🤖 AI Summary
Existing foundation models in computational pathology often rely on backbone networks pretrained on natural images, which struggle to capture the heterogeneity and non-uniformity of tissue morphology, thereby limiting clinical interpretability and utility. To address this, this work proposes CARE, a novel foundation model that uniquely integrates molecular information—specifically RNA and protein data—into the regional modeling of histopathology images. CARE employs a two-stage self-supervised pretraining strategy: first learning morphological representations from unlabeled whole-slide images, then leveraging molecular data to guide the generation of biologically meaningful and morphologically coherent adaptive tissue regions. Notably, CARE requires no manual segmentation and uses only one-tenth of the pretraining data typical of mainstream models, yet achieves superior average performance across 33 diverse downstream tasks—including morphological classification, molecular prediction, and survival analysis—demonstrating enhanced generalization and clinical relevance.
📝 Abstract
Foundation models have recently achieved impressive success in computational pathology, demonstrating strong generalization across diverse histopathology tasks. However, existing models overlook the heterogeneous and non-uniform organization of pathological regions of interest (ROIs) because they rely on natural image backbones not tailored for tissue morphology. Consequently, they often fail to capture the coherent tissue architecture beyond isolated patches, limiting interpretability and clinical relevance. To address these challenges, we present Cross-modal Adaptive Region Encoder (CARE), a foundation model for pathology that automatically partitions WSIs into several morphologically relevant regions.

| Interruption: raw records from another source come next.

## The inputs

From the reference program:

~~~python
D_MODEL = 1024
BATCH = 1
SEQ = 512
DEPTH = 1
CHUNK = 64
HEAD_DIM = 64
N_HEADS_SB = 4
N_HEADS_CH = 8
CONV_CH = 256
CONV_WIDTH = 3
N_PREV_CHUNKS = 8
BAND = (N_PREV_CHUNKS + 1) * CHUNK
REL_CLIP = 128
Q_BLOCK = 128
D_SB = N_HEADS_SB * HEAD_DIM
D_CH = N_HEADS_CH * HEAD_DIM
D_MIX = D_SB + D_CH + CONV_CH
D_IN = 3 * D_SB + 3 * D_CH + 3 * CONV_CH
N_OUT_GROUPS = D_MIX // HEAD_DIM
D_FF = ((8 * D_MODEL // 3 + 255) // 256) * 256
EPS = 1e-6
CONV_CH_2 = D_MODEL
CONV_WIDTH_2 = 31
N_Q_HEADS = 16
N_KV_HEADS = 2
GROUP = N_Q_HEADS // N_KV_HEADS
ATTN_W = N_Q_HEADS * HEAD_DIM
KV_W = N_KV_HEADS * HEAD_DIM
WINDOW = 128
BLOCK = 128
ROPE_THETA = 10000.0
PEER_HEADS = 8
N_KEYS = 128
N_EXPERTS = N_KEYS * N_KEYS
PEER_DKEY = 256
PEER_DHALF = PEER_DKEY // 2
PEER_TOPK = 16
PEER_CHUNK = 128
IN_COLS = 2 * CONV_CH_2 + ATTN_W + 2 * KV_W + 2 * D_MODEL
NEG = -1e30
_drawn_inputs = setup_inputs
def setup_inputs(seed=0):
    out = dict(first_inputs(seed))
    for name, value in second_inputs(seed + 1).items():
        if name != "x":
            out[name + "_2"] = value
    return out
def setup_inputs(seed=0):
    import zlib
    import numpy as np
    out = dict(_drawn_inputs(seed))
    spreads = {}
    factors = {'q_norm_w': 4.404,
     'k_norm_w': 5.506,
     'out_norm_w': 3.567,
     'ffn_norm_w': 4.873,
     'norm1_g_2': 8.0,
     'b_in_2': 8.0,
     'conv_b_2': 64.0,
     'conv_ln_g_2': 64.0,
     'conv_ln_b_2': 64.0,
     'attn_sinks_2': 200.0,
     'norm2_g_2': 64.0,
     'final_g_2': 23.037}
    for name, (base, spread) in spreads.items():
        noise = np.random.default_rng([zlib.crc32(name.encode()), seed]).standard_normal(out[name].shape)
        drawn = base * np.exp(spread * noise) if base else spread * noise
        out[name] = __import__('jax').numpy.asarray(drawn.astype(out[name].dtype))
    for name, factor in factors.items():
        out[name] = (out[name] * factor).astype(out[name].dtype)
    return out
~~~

Specifically, CARE employs a two-stage pretraining strategy: (1) a self-supervised unimodal pretraining stage that learns morphological representations from 34,277 whole-slide images (WSIs) without segmentation annotations, and (2) a cross-modal alignment stage that leverages RNA and protein profiles to refine the construction and representation of adaptive regions. This molecular guidance enables CARE to identify biologically relevant patterns and generate irregular yet coherent tissue regions, selecting the most representative area as ROI. CARE supports a broad range of pathology-related tasks, using either the ROI feature or the slide-level feature obtained by aggregating adaptive regions. Based on only one-tenth of the pretraining data typically used by mainstream foundation models, CARE achieves superior average performance across 33 downstream benchmarks, including morphological classification, molecular prediction, and survival analysis, and outperforms other foundation model baselines overall.